ASSIGNMENT:
Give the number of lines in the records below that include the word "zeroed", and add nothing to it.

DATA FOR REVIEW:

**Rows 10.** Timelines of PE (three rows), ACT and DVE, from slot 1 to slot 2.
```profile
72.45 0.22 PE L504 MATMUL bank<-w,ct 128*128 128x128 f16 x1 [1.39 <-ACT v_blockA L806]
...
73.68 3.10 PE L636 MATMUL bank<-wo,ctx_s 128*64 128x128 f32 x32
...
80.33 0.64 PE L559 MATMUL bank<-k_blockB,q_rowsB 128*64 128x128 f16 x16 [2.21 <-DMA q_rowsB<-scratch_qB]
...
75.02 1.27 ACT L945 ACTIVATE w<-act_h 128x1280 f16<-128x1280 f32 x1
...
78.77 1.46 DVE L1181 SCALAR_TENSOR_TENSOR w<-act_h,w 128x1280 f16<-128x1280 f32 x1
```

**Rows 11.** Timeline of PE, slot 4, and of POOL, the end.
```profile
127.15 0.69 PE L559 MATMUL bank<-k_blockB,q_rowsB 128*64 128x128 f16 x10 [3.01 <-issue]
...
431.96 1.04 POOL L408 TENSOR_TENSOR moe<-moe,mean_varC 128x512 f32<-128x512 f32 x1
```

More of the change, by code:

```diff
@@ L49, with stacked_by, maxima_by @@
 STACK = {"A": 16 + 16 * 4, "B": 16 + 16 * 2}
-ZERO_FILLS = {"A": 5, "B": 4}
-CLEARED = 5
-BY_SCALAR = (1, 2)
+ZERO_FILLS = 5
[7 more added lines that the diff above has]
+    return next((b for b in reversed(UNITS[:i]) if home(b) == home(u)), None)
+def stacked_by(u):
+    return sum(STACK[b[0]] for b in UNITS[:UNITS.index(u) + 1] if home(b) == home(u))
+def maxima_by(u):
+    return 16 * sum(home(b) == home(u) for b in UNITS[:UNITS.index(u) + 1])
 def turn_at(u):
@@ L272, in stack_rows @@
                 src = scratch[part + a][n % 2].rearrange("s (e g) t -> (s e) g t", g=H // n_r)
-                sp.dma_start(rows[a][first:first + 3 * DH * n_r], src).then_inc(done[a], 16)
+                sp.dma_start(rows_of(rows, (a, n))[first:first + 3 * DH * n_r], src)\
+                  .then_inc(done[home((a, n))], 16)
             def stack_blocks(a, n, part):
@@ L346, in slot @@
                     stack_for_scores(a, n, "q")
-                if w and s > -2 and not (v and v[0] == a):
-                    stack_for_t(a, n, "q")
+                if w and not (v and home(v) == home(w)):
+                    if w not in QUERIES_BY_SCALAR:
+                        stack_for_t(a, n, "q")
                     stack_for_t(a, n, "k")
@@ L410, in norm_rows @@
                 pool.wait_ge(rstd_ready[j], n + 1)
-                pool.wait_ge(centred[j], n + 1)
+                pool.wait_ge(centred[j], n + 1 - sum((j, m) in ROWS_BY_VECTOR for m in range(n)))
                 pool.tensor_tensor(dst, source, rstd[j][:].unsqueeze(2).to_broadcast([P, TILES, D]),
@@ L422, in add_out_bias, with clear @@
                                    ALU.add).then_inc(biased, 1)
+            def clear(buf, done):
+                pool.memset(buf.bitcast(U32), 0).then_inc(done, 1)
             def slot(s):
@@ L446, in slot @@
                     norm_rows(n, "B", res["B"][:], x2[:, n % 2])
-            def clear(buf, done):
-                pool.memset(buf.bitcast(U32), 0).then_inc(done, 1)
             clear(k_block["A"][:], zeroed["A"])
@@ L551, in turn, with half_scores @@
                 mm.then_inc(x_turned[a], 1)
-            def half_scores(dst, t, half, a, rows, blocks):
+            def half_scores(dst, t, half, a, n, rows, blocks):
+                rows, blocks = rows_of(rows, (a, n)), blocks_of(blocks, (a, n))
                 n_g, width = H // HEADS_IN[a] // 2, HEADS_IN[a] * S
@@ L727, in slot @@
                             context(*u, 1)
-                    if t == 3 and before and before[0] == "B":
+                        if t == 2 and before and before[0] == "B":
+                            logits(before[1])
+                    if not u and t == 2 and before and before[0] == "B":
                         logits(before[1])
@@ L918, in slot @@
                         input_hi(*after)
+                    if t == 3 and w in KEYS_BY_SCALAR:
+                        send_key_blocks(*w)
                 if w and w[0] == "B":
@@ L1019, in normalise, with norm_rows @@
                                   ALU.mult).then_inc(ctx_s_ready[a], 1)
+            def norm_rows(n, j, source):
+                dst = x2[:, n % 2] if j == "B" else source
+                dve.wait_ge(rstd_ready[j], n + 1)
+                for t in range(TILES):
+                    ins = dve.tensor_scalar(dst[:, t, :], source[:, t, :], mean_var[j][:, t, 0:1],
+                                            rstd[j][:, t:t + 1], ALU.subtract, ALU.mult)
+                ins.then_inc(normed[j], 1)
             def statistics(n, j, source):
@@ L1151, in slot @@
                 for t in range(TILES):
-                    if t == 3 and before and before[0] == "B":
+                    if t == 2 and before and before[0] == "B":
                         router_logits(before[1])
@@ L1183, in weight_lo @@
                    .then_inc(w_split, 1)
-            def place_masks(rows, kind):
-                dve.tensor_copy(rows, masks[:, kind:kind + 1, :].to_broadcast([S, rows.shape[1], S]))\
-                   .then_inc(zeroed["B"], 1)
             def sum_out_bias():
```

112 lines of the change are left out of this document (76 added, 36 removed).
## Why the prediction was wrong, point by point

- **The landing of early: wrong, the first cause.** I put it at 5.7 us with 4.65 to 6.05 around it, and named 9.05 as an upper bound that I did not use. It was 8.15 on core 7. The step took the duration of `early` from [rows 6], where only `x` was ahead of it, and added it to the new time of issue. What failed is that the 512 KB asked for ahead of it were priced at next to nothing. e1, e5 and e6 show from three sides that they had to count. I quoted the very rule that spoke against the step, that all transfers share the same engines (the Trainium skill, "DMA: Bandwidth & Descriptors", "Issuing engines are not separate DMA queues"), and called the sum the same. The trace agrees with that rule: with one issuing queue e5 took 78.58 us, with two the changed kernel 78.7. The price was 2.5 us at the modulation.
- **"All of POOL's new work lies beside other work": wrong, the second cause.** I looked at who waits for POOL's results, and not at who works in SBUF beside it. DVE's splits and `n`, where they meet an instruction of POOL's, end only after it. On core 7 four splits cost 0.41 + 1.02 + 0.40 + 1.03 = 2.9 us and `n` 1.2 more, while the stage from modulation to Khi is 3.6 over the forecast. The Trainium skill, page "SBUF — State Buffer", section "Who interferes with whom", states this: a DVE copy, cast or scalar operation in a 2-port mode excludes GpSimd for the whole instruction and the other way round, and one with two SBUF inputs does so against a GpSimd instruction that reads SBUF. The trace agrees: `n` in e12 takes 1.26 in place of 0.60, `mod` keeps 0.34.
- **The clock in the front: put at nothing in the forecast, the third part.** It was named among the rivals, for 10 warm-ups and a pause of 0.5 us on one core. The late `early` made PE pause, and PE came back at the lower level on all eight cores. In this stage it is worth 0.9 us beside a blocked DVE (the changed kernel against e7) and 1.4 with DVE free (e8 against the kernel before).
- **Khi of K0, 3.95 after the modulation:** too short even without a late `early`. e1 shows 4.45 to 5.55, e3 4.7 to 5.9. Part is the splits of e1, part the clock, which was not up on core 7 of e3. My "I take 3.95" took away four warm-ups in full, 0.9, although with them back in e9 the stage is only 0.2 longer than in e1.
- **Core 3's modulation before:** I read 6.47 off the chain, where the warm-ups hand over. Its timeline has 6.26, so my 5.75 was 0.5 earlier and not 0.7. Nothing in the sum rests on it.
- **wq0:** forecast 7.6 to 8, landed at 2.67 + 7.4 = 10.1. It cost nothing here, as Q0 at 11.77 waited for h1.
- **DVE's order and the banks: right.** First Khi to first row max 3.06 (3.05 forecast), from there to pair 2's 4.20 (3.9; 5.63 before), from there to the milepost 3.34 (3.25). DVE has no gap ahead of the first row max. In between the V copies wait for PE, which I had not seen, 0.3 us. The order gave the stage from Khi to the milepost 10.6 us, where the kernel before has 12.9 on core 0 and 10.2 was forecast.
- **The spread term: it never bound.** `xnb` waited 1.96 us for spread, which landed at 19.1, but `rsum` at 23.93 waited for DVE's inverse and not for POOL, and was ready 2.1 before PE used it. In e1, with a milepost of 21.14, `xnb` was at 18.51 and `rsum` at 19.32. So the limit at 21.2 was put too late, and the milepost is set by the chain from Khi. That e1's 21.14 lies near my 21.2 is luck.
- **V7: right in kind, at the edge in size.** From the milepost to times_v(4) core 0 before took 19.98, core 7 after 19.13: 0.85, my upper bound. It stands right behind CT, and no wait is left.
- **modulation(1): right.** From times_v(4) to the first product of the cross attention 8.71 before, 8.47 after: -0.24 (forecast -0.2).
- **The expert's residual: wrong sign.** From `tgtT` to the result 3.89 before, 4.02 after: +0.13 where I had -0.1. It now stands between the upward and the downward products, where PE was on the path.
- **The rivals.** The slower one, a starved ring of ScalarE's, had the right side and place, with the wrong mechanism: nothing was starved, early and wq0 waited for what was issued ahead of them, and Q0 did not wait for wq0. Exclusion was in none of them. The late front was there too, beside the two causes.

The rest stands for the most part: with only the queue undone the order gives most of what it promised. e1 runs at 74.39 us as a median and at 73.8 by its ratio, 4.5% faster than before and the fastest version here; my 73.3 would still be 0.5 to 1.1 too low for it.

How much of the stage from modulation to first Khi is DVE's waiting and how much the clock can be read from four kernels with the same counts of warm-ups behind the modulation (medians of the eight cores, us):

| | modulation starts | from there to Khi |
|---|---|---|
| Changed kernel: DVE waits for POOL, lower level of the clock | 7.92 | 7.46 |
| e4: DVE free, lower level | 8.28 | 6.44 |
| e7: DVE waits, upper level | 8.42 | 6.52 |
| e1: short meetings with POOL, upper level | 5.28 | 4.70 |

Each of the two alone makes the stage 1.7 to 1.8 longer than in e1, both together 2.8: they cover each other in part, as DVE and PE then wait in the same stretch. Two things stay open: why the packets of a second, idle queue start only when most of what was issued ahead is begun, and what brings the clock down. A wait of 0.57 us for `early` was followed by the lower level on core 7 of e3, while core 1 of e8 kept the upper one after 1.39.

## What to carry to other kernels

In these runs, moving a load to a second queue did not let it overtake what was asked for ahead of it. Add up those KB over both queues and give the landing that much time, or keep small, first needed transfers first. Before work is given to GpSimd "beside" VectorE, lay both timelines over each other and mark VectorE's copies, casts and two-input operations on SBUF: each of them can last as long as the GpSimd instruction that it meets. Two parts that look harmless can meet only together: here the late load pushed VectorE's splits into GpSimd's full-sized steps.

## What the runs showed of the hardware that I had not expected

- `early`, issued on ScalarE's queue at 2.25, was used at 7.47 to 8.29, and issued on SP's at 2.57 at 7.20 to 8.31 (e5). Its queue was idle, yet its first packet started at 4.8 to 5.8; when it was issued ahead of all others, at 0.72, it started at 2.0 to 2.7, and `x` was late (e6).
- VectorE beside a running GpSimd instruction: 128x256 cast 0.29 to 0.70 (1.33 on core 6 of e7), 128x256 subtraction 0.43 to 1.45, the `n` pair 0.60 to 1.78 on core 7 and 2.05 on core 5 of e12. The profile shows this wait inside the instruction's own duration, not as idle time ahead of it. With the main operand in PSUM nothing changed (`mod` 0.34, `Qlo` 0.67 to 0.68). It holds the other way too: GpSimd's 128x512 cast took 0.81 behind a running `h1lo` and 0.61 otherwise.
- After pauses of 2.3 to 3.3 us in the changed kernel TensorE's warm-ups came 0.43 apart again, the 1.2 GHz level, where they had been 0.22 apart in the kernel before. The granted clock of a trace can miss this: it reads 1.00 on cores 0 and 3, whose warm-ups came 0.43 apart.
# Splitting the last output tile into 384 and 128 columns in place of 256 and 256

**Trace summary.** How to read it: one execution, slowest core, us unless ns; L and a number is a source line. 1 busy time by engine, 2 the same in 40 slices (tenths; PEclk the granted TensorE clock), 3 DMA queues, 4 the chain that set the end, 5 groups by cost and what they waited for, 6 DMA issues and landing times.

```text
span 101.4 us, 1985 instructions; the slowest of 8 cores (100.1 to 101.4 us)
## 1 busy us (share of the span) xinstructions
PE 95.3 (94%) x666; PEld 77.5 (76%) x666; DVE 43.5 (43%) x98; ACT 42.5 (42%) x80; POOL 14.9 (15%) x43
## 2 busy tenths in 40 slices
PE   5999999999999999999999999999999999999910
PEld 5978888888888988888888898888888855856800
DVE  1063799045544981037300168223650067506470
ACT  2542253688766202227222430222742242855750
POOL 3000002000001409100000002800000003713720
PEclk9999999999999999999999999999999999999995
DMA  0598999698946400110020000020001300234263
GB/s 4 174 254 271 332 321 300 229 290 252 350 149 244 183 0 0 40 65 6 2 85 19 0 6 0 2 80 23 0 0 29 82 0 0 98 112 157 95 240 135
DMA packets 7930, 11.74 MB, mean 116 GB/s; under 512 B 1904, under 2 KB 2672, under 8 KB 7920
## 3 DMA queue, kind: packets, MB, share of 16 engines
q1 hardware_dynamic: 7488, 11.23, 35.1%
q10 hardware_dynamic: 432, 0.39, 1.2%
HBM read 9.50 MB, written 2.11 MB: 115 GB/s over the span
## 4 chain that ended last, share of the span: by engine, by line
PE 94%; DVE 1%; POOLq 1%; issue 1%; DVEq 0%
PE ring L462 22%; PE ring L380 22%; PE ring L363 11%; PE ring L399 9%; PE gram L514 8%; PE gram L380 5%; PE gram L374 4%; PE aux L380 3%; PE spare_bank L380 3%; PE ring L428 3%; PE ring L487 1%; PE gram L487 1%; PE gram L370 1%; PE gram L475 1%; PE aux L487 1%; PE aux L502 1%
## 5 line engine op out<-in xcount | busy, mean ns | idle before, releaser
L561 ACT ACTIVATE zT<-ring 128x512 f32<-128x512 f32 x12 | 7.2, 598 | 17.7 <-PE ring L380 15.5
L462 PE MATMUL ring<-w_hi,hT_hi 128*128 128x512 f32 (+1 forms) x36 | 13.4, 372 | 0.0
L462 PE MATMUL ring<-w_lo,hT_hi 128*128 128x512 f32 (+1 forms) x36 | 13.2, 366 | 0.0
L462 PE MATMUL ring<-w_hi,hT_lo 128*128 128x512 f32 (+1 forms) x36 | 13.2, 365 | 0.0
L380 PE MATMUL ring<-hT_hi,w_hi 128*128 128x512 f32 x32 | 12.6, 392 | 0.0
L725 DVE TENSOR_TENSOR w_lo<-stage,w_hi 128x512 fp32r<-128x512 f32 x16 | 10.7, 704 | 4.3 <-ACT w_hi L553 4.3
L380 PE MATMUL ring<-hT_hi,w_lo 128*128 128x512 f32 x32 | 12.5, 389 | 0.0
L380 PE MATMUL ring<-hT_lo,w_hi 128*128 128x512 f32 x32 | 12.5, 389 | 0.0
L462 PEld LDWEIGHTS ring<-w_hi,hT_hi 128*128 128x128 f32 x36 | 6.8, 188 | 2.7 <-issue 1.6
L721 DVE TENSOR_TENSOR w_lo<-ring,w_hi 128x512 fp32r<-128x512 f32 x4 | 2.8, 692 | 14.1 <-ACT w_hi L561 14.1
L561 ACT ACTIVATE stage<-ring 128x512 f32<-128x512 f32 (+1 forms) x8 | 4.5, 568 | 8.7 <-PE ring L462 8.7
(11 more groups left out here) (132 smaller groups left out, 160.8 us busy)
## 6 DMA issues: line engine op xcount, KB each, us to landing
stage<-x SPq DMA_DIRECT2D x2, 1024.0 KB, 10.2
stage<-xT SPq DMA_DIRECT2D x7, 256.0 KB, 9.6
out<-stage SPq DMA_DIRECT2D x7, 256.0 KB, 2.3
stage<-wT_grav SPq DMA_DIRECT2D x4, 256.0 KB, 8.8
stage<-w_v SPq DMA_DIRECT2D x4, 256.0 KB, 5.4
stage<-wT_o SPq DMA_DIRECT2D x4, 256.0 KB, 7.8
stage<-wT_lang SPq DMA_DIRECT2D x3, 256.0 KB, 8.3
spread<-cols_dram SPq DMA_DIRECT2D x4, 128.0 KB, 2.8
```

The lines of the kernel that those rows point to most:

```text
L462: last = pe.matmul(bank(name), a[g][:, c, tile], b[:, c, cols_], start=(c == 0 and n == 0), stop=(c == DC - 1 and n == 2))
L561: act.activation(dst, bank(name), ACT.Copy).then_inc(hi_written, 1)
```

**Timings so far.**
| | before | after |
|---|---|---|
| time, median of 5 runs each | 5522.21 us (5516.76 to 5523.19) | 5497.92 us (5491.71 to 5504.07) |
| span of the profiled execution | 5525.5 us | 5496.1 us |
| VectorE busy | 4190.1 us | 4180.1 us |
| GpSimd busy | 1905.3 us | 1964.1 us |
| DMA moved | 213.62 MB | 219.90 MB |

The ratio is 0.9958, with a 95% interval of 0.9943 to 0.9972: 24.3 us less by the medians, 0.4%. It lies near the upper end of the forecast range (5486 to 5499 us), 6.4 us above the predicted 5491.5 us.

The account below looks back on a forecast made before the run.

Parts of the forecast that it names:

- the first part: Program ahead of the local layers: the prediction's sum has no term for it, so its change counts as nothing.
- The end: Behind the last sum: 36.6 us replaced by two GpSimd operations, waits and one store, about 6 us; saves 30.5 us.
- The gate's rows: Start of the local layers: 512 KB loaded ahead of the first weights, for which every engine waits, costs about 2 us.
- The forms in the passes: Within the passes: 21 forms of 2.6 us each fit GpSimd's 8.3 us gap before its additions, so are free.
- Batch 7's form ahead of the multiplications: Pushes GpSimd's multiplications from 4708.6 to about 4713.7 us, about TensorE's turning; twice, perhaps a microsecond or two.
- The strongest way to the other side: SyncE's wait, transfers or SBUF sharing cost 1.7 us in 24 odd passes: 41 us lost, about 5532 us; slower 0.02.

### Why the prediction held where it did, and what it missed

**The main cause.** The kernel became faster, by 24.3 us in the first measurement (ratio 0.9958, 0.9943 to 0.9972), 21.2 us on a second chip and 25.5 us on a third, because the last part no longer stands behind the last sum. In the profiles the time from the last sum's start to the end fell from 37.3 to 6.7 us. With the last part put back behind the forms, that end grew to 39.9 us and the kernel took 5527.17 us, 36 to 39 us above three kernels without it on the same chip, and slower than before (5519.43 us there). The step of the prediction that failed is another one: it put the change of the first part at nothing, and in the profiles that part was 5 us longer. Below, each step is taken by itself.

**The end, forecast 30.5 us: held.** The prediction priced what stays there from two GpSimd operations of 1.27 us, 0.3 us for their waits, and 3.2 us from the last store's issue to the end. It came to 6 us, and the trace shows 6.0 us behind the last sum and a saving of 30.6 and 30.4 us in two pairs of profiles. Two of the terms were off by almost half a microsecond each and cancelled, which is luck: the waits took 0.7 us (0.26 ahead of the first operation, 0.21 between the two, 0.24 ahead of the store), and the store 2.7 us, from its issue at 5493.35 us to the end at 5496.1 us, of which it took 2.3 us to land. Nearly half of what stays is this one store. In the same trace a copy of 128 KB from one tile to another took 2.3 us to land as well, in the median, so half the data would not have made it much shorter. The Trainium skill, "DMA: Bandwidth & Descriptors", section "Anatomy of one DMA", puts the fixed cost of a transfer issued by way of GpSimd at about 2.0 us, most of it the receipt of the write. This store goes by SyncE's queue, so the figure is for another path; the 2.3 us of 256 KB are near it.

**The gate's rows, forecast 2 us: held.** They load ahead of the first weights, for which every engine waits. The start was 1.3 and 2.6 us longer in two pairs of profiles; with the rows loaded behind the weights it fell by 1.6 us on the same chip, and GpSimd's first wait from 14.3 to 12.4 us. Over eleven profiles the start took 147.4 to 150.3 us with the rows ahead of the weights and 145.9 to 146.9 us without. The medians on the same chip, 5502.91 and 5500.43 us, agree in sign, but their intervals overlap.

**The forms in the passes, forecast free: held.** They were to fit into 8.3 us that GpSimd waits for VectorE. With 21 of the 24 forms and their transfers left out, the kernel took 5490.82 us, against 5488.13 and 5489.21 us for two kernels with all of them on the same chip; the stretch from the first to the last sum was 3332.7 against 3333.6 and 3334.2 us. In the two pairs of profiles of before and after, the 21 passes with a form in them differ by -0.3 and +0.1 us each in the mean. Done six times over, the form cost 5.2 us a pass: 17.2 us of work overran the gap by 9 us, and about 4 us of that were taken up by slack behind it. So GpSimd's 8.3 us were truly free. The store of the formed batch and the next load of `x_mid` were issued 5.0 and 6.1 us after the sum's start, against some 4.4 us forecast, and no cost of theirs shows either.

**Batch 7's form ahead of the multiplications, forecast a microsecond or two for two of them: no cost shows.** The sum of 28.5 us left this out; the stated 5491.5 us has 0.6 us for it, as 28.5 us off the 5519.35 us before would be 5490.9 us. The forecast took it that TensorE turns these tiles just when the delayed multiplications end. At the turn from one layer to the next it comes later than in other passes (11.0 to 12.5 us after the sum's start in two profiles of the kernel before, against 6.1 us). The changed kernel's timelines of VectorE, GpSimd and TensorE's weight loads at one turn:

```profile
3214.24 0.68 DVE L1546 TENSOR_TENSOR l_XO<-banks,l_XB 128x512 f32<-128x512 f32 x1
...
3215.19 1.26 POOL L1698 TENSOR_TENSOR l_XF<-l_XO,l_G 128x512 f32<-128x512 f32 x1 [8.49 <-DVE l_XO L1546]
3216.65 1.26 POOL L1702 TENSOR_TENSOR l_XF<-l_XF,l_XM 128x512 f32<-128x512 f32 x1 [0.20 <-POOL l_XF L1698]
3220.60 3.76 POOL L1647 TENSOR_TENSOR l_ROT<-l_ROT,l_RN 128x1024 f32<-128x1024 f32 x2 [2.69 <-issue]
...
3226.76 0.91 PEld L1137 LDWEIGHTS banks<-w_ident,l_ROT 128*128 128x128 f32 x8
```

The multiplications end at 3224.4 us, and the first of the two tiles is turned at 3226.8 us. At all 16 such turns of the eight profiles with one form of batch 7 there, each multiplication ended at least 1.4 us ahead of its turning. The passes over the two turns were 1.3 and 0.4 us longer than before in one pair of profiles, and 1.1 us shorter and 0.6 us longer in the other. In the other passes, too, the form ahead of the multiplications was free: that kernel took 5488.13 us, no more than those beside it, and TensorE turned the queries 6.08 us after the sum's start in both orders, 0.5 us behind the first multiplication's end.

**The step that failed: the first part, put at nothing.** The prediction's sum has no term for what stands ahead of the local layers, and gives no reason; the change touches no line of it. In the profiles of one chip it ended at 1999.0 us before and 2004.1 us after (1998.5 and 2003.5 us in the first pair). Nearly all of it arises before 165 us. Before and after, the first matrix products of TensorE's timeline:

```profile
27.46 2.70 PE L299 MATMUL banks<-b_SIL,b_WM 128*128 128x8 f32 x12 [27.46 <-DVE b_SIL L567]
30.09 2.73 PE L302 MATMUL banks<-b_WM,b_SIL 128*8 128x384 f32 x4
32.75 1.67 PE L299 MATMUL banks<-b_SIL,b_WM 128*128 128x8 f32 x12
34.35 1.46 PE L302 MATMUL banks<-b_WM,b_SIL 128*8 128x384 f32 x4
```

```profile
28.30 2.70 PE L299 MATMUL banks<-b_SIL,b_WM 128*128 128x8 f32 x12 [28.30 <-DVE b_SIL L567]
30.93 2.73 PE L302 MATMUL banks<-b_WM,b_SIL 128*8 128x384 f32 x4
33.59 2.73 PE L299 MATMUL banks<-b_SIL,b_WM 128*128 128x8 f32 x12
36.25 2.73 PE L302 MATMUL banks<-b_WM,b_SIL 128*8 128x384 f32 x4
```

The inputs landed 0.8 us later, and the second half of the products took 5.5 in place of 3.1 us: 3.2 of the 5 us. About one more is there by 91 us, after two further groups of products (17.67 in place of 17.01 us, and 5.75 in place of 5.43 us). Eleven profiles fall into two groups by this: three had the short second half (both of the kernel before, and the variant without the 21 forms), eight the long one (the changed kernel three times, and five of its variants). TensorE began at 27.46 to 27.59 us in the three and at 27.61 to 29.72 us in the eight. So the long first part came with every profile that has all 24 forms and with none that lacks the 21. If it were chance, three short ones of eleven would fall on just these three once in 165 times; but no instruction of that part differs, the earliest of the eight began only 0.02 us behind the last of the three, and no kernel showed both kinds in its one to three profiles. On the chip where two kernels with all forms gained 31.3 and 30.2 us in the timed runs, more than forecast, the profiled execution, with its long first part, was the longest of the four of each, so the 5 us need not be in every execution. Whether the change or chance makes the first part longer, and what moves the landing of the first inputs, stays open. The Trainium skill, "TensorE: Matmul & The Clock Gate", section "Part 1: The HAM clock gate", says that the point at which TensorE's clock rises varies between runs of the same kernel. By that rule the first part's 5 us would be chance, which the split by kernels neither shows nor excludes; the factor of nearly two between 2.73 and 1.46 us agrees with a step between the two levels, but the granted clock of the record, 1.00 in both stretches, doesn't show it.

WRITTEN SOLUTION:
2